-- Problem statement --
Look through the listing below, find every line with the string "maximum", and copy it.

____

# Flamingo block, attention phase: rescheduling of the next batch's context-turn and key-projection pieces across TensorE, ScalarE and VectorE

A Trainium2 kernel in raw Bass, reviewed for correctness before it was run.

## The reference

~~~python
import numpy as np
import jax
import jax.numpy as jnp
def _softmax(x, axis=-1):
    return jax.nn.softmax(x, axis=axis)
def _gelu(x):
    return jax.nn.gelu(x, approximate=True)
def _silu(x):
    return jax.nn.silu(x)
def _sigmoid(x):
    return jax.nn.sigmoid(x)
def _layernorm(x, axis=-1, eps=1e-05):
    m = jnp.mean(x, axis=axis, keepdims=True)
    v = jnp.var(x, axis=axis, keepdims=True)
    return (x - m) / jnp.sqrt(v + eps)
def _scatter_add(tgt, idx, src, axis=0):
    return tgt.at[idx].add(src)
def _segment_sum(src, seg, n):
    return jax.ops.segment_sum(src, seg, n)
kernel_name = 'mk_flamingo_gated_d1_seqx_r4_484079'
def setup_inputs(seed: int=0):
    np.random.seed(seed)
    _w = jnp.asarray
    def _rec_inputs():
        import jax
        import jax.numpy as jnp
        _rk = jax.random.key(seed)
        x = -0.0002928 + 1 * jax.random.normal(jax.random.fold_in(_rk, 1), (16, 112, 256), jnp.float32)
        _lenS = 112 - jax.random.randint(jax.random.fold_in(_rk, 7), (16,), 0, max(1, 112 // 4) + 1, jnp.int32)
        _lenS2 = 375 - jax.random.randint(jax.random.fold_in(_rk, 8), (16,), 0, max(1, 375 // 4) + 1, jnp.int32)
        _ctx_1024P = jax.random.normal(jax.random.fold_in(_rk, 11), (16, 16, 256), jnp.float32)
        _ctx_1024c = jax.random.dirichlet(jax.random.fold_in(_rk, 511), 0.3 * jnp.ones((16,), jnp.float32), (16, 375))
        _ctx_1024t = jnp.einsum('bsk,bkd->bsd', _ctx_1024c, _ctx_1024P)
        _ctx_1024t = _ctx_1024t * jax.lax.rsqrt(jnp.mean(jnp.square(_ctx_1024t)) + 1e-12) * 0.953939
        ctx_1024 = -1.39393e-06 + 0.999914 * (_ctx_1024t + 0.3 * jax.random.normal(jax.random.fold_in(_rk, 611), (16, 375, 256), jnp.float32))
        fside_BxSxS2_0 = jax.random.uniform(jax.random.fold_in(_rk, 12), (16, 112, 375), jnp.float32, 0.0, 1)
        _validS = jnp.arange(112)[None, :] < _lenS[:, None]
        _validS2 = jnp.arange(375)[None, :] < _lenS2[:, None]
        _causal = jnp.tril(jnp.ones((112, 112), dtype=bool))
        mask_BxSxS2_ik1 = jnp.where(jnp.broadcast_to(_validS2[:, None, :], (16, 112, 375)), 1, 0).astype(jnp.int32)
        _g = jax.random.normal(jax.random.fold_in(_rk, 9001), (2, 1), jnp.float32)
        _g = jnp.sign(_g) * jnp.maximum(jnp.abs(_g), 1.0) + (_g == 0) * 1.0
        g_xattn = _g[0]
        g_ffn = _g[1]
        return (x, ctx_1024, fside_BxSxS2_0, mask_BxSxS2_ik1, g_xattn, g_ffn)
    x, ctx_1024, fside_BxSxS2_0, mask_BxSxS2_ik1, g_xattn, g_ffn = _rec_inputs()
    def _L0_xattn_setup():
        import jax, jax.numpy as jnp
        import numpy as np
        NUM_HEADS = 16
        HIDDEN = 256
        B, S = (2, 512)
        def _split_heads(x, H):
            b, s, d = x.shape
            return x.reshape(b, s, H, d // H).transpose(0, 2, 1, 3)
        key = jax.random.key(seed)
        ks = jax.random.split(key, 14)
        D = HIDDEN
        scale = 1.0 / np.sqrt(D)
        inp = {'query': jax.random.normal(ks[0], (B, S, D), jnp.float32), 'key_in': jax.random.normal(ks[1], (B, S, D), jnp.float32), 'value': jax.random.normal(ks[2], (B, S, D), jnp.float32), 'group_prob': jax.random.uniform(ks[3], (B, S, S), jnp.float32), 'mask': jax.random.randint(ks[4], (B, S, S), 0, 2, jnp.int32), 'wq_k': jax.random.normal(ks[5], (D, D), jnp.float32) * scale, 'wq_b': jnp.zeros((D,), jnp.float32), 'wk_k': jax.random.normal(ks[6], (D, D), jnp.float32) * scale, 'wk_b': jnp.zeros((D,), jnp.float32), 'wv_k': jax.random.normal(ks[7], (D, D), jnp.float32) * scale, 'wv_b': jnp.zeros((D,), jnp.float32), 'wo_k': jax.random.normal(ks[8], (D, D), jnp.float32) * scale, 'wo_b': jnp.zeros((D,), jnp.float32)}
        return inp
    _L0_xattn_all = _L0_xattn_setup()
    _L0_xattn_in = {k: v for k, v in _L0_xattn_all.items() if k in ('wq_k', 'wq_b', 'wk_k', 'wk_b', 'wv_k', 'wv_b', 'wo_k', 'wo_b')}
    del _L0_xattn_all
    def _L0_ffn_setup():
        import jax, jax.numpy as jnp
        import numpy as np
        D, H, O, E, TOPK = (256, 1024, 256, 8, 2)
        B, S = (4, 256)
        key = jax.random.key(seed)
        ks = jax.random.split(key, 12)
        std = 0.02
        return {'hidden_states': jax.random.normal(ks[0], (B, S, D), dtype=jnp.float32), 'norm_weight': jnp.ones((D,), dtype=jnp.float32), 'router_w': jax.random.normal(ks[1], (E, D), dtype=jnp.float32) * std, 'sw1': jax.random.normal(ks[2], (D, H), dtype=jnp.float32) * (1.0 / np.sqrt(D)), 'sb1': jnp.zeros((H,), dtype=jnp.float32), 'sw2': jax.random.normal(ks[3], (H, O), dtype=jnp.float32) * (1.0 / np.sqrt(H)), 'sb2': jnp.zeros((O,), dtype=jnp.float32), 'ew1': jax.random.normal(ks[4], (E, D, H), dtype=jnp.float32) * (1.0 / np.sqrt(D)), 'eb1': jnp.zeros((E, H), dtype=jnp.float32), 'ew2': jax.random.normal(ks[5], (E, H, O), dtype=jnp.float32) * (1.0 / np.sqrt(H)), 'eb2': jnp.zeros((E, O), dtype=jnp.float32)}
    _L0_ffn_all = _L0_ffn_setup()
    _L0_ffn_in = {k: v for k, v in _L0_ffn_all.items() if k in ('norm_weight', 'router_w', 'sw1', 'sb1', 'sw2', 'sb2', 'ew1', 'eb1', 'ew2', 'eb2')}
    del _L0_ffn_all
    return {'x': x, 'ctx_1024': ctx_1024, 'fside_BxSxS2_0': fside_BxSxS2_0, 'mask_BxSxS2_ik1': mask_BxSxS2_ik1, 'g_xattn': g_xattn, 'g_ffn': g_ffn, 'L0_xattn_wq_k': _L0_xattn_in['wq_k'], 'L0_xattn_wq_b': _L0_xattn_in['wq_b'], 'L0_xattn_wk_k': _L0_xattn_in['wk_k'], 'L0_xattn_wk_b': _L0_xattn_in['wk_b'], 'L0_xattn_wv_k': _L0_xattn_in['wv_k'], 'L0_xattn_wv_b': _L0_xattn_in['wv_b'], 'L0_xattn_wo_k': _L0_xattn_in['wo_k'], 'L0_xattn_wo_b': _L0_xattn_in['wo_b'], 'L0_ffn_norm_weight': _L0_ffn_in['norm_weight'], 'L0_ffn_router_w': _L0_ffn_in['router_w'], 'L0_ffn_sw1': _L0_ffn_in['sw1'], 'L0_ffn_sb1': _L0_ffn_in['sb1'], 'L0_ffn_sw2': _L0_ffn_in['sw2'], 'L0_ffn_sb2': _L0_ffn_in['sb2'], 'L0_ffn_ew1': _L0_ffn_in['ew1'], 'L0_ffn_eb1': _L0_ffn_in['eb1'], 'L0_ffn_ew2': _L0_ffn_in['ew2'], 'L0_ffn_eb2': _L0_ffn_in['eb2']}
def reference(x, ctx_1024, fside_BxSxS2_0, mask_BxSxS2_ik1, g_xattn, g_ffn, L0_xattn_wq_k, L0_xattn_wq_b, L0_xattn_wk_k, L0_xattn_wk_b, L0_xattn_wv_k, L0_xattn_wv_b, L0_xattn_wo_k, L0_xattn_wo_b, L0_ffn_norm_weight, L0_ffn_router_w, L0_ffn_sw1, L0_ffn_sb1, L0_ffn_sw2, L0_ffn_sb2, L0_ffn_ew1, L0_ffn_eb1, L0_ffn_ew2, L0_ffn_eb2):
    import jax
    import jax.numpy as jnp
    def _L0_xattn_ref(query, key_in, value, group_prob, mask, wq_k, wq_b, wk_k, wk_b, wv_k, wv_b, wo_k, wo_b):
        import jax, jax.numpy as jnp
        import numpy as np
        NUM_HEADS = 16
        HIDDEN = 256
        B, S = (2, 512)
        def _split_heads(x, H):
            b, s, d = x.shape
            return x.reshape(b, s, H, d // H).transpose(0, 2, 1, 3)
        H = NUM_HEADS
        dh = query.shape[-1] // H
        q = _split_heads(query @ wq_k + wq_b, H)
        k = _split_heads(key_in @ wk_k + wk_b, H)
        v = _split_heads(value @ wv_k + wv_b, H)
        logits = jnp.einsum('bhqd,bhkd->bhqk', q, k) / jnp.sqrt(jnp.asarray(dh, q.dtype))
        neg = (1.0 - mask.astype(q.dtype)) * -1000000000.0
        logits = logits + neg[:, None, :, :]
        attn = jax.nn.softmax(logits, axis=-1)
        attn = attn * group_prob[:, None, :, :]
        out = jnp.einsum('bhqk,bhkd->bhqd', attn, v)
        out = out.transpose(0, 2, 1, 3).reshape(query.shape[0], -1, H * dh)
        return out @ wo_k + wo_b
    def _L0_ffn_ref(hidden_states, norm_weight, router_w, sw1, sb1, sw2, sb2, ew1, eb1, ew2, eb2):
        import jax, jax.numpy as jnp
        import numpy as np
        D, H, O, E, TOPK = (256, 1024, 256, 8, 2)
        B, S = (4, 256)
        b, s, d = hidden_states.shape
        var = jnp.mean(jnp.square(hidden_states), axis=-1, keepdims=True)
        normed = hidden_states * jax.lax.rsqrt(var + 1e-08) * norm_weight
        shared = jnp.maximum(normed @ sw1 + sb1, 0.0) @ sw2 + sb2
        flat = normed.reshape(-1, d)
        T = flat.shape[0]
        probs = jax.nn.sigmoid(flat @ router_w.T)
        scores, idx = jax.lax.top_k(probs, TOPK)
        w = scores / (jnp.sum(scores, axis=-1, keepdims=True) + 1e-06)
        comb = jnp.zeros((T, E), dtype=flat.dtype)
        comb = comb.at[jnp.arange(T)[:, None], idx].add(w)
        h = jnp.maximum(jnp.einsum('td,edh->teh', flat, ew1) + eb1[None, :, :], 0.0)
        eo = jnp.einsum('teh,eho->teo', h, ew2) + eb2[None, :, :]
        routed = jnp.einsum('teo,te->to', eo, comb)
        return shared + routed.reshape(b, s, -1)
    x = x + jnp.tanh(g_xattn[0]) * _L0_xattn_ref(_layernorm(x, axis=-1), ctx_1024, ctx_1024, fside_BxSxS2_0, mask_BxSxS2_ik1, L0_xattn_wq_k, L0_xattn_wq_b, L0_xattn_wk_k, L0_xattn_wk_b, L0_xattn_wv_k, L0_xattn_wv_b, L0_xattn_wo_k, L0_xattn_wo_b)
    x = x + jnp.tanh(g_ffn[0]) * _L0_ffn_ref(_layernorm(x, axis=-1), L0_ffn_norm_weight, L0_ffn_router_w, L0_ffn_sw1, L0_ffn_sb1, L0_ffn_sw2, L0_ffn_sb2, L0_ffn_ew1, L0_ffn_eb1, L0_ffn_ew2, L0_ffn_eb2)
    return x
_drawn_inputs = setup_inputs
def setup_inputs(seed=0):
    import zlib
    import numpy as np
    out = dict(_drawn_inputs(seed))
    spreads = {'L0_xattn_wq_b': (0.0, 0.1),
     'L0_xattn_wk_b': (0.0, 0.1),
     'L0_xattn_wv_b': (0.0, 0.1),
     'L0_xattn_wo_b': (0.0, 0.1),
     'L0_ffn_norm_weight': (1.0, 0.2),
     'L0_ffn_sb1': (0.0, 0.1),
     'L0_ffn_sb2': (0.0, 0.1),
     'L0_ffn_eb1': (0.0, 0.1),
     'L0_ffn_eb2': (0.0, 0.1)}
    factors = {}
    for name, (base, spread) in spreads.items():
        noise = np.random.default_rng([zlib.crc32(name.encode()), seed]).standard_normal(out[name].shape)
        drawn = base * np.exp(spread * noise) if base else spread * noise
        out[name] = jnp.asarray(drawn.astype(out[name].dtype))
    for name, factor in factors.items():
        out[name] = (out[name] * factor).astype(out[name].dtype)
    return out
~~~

____

-- Task result --
        _g = jnp.sign(_g) * jnp.maximum(jnp.abs(_g), 1.0) + (_g == 0) * 1.0
        shared = jnp.maximum(normed @ sw1 + sb1, 0.0) @ sw2 + sb2
        h = jnp.maximum(jnp.einsum('td,edh->teh', flat, ew1) + eb1[None, :, :], 0.0)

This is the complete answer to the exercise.